Thursday, February 23, 2006

The empty places in the spirit


When I began my journey in faith with some earnestness, I looked to the heroes of the faith...my pastor, or that other pastor, or anybody out there who had some degree of Christian success for some insight in how to be Christian, mainly develop my spirituality.

I could see where others had not put much work on it who were close to me and I would look across to find folks and listen to them. In books that spoke of their ideals, they would provide rules and somesuch. I would follow the patterns and then...after awhile find myself outside of the pattern. Then I would feel guilty, I am not a good enough Christian...yada yada. It was a great way to be self defeated.

A few years ago, I began picking up Thomas Merton's journals. Merton was a monk in Kentucky. I began reading his journals and learning that this spiritual giant was not really that tall. He struggled with his faith and life in a monastery. He had issues with his Abbot. I then began reading some of the old masters, Augustine, Luther, and Julian. They had struggles as well. They also taught me a valuable lesson, quit comparing yourself to others. Does it matter who is holier than....?

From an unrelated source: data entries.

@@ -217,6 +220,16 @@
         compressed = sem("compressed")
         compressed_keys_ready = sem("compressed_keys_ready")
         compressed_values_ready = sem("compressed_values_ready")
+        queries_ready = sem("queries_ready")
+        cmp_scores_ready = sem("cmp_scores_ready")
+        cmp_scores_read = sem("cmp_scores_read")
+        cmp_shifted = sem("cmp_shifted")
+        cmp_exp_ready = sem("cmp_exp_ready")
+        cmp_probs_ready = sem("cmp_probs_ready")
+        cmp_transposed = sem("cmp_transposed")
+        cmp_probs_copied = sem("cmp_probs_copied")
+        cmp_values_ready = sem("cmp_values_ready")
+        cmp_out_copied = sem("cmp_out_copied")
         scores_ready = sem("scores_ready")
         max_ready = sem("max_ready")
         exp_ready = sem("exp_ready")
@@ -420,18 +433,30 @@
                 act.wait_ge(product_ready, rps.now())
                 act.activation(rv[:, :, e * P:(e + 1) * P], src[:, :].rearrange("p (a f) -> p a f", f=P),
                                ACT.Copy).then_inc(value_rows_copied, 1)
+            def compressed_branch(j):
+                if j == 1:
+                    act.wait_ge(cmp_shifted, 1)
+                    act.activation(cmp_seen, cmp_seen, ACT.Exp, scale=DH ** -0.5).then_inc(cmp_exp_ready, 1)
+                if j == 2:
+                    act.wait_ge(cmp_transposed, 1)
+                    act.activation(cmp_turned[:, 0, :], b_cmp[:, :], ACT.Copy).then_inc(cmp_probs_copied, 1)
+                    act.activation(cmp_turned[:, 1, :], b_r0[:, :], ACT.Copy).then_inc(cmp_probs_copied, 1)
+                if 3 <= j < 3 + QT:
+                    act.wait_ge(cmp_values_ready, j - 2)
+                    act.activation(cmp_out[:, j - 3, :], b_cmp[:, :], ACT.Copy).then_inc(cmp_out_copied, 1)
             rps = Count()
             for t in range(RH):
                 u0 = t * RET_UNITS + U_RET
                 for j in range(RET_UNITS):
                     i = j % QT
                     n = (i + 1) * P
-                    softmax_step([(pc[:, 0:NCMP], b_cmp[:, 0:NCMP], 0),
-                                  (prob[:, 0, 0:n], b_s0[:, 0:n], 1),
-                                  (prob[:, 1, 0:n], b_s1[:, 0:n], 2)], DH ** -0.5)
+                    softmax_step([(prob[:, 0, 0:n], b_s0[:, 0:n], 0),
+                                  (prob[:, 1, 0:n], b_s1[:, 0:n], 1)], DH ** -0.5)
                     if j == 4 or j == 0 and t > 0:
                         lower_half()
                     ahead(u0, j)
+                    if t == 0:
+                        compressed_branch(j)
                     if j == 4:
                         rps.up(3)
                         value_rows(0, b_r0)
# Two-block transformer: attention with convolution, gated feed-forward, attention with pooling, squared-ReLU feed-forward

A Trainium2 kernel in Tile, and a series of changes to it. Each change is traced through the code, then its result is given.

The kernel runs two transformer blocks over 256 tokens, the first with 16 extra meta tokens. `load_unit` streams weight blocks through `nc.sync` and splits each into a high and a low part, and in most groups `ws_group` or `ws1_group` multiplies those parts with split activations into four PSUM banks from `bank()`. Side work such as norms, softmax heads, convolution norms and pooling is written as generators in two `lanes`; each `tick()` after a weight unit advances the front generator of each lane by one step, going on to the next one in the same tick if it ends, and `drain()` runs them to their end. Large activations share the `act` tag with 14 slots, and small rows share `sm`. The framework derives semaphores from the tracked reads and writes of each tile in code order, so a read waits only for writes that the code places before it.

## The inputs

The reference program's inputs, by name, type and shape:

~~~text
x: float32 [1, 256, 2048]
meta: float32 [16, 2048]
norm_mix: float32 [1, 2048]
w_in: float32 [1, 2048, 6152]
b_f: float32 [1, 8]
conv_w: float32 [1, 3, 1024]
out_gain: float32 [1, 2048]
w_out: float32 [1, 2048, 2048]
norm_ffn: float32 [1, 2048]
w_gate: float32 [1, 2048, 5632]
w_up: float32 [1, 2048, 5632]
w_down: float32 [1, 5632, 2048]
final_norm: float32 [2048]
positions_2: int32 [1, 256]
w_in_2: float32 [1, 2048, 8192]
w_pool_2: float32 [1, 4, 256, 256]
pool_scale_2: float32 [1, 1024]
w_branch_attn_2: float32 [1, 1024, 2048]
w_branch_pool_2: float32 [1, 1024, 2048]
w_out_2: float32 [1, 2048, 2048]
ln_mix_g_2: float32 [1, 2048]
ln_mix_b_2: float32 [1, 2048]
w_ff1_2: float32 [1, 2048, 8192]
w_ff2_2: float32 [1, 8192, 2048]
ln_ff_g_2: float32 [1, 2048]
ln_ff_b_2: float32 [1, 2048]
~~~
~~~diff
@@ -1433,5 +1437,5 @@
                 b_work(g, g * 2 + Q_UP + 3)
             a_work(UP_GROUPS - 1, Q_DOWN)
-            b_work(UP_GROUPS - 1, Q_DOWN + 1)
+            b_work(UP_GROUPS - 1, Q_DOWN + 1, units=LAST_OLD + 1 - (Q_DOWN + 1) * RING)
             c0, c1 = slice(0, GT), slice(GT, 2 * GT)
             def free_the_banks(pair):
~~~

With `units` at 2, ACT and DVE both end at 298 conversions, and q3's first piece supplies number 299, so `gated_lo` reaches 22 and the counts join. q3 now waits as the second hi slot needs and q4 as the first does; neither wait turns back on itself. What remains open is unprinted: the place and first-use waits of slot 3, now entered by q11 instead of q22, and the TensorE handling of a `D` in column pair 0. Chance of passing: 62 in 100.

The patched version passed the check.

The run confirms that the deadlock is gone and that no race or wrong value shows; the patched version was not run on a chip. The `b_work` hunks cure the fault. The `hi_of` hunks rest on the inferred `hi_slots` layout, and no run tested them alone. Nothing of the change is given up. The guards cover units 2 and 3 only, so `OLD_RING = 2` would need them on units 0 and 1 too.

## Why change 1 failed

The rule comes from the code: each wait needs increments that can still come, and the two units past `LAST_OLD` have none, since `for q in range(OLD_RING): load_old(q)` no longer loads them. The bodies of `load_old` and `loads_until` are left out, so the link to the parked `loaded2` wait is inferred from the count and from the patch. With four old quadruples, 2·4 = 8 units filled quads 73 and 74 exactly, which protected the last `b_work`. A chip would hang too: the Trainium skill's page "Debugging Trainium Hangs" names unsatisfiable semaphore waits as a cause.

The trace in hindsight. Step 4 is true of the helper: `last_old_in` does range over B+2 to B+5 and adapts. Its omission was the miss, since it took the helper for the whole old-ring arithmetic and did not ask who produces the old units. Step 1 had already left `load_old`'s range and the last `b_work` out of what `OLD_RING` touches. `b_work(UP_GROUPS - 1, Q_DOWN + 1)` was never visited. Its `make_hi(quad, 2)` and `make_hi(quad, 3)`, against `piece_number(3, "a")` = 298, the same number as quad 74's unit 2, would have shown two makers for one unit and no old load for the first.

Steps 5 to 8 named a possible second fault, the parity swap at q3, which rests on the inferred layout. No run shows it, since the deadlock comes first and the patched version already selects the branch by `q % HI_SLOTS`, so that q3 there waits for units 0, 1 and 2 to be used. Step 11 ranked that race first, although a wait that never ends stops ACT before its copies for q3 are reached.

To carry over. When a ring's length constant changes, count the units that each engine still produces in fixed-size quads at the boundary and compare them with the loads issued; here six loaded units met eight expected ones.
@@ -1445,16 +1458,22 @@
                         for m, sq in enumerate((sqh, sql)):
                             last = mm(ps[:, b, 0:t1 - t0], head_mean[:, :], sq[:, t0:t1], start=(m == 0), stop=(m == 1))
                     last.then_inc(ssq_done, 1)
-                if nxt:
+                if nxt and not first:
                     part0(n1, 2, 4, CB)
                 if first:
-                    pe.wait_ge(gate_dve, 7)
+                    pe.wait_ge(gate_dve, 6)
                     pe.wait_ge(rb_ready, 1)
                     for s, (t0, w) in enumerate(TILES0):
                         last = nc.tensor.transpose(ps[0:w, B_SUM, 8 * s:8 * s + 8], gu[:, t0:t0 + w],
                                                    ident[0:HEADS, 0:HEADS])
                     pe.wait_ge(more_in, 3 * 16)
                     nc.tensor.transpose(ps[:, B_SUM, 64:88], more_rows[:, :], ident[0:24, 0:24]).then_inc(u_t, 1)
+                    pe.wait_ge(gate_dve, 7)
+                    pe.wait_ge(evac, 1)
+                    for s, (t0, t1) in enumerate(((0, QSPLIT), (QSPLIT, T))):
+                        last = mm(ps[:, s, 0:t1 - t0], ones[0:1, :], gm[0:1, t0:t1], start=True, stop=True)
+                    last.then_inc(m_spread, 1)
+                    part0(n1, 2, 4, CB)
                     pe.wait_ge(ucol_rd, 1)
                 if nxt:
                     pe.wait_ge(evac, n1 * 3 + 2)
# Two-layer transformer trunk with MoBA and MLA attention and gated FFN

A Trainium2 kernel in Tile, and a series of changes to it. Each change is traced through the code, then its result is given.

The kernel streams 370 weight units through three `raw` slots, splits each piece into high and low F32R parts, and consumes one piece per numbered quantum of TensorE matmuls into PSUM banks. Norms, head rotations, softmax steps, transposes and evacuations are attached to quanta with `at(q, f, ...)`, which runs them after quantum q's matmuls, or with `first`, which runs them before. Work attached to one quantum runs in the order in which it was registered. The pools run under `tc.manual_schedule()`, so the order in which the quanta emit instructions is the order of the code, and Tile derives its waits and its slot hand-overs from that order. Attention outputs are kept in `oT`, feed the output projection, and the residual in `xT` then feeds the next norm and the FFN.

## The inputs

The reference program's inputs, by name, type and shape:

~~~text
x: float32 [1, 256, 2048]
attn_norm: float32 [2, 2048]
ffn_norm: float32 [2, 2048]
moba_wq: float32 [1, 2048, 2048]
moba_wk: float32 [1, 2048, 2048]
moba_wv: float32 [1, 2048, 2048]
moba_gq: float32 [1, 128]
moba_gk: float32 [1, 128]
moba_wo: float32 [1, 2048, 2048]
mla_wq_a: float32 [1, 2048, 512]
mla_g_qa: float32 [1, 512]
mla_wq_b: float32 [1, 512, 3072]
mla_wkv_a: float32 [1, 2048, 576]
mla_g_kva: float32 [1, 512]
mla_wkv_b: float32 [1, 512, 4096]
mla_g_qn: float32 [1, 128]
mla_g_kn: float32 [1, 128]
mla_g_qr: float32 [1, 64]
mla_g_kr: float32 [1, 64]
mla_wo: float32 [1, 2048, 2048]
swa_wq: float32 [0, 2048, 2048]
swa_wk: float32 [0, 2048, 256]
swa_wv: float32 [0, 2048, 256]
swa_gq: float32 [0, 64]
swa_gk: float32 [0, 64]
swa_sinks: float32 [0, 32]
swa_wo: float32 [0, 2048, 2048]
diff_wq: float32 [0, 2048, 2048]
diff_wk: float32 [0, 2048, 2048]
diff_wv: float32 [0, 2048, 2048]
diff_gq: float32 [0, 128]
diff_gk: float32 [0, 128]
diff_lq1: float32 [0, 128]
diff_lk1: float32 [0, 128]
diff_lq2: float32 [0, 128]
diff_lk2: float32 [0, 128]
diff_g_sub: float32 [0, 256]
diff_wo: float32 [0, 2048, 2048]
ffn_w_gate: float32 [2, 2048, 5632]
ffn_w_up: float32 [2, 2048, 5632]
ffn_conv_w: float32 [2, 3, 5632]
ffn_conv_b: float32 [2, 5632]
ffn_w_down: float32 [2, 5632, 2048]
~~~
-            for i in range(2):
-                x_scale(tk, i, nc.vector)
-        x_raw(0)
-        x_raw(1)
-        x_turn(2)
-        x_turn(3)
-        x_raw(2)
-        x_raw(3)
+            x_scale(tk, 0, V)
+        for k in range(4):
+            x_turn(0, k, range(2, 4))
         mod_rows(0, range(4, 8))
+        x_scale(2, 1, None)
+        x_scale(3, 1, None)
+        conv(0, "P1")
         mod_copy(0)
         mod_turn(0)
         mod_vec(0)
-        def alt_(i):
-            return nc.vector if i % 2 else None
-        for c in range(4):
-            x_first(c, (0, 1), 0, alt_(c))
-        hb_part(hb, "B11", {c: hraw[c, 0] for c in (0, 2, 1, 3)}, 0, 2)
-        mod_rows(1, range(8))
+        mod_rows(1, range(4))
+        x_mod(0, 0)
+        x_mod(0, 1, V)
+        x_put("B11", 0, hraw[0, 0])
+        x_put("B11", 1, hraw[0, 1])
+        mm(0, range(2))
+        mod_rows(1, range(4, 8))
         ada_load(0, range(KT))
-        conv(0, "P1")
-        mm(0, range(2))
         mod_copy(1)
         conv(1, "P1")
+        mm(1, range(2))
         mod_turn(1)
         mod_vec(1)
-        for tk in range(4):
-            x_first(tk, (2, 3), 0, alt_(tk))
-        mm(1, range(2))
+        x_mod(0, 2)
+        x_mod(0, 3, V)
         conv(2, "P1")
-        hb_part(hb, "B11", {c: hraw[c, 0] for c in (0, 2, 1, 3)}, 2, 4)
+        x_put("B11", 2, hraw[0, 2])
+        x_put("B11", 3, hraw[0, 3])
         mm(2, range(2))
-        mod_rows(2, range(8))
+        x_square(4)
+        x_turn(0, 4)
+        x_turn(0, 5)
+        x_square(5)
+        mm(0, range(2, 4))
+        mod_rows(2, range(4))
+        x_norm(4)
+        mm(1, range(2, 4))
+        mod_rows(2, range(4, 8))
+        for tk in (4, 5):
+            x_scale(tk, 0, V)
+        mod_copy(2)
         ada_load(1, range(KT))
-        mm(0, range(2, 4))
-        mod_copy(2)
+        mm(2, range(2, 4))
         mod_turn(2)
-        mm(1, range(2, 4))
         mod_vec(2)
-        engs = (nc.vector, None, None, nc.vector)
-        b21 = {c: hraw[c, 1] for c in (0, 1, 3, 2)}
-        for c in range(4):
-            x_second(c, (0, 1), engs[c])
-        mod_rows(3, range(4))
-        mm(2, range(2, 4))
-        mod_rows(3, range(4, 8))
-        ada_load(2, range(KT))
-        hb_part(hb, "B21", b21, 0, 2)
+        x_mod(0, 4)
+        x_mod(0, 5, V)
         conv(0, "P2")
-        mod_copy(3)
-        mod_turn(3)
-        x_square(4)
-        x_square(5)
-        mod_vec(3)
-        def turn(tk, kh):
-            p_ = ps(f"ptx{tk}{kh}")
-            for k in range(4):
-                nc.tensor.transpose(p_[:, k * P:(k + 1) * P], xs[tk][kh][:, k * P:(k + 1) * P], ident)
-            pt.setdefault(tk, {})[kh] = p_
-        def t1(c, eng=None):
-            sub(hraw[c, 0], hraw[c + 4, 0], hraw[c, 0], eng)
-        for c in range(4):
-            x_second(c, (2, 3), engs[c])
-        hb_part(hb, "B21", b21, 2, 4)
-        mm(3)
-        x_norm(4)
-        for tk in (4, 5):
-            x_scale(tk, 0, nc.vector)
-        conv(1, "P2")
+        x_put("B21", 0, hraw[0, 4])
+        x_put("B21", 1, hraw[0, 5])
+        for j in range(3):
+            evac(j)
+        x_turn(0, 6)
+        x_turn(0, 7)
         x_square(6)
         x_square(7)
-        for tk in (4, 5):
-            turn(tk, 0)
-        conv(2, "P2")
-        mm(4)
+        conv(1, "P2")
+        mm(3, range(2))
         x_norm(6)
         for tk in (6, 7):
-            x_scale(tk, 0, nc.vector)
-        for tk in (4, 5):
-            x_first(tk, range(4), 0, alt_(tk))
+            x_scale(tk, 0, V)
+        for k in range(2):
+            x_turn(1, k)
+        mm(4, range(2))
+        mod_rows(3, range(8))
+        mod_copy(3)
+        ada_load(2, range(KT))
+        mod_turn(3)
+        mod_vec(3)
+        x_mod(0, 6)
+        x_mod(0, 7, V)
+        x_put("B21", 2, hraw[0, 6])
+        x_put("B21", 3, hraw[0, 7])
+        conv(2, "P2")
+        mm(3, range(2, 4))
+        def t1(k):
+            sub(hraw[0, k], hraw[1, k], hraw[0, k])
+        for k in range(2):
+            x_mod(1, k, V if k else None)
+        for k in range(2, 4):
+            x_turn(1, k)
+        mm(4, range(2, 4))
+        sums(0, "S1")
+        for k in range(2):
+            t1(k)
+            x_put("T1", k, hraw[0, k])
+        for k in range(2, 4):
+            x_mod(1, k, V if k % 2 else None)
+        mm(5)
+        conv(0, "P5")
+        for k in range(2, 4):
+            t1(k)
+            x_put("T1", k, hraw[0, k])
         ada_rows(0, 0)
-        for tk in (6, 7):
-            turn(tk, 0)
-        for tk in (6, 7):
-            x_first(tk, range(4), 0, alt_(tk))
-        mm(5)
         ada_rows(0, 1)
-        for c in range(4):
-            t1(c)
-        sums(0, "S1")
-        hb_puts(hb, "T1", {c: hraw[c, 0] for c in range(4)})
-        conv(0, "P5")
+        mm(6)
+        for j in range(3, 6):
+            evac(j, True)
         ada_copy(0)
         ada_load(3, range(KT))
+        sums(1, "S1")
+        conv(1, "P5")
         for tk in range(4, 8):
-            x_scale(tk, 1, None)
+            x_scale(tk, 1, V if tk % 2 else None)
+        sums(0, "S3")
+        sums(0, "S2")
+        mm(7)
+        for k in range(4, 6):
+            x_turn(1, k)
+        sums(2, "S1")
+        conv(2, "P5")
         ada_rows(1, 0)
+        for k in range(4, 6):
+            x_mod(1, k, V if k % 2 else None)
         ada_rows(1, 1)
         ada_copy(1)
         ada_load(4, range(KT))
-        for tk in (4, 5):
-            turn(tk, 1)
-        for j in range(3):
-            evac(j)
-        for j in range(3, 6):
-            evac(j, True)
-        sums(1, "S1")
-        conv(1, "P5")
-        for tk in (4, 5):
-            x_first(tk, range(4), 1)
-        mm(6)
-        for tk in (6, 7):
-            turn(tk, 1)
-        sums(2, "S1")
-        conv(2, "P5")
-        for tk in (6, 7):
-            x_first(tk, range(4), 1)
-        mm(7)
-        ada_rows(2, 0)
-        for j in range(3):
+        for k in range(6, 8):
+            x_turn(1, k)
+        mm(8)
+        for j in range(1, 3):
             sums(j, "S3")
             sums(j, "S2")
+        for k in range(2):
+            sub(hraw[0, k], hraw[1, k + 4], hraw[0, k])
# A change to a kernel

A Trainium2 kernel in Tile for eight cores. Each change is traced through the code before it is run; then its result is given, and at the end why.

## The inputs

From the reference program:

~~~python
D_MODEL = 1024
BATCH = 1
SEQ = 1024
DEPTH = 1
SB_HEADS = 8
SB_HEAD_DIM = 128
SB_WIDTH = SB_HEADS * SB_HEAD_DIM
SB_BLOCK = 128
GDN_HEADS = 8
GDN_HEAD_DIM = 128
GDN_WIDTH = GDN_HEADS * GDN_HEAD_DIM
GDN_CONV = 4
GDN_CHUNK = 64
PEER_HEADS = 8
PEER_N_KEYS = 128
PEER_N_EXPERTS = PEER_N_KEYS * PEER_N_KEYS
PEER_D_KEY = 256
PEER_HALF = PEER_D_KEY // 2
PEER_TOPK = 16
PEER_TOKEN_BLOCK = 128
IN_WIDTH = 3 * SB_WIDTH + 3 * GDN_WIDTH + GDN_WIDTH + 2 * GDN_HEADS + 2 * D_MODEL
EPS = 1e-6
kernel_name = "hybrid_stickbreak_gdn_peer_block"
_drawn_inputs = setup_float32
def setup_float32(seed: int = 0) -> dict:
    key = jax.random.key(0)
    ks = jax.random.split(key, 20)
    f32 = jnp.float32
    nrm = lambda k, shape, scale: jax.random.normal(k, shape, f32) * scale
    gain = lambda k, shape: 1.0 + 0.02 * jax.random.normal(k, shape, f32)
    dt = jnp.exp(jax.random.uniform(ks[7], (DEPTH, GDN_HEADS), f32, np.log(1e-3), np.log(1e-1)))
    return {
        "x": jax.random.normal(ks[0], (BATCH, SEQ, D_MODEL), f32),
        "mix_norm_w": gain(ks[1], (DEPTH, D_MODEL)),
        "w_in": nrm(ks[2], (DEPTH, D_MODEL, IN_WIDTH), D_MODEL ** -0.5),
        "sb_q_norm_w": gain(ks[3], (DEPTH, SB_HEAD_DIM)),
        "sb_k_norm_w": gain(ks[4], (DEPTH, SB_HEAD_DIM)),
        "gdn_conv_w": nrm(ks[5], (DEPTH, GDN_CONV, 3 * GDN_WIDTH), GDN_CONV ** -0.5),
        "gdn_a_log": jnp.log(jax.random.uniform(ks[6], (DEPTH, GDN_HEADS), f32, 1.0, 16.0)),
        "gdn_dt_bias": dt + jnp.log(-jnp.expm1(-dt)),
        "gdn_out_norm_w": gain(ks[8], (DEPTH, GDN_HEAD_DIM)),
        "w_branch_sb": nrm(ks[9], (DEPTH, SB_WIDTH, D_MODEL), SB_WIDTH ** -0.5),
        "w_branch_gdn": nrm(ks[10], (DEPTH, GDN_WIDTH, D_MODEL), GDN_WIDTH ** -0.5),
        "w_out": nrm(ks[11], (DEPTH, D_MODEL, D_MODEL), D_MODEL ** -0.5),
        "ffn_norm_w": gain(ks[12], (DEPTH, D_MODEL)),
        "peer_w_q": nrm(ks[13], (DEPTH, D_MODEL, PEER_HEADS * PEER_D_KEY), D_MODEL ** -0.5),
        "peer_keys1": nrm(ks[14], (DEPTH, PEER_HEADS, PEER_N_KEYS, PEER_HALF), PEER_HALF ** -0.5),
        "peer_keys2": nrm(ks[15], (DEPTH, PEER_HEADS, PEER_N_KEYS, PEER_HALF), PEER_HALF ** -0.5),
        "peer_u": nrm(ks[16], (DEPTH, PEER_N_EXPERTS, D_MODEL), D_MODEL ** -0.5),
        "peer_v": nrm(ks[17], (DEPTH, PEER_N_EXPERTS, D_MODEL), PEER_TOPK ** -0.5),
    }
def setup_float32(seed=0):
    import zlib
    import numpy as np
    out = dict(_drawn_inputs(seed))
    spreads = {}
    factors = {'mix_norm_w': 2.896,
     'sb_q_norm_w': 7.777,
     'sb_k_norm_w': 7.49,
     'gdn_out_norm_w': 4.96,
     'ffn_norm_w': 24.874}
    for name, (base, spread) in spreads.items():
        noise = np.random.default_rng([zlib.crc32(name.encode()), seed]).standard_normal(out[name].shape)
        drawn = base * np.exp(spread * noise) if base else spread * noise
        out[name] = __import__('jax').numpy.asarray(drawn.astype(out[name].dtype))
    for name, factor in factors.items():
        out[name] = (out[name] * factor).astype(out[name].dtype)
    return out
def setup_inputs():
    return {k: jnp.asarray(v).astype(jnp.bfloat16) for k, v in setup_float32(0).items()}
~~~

So, I became at ease in those moments of dryness in my life. When I had a dark night of the soul. I began to realize that these moments were a natural part of spiritual growth. There will be moments when prayer will be easy and when it will not. There will be moments when I want to be confronted by God and there will be times when I do not want to encounter the divine. None of this makes me less in the eyes of my savior. It makes me more human, more dependent upon the love of God.

So, I thank the folks who released Merton's personal journals, because without those deep insights from a sojourner on the way, I might still think that I have to be perfect in my faith.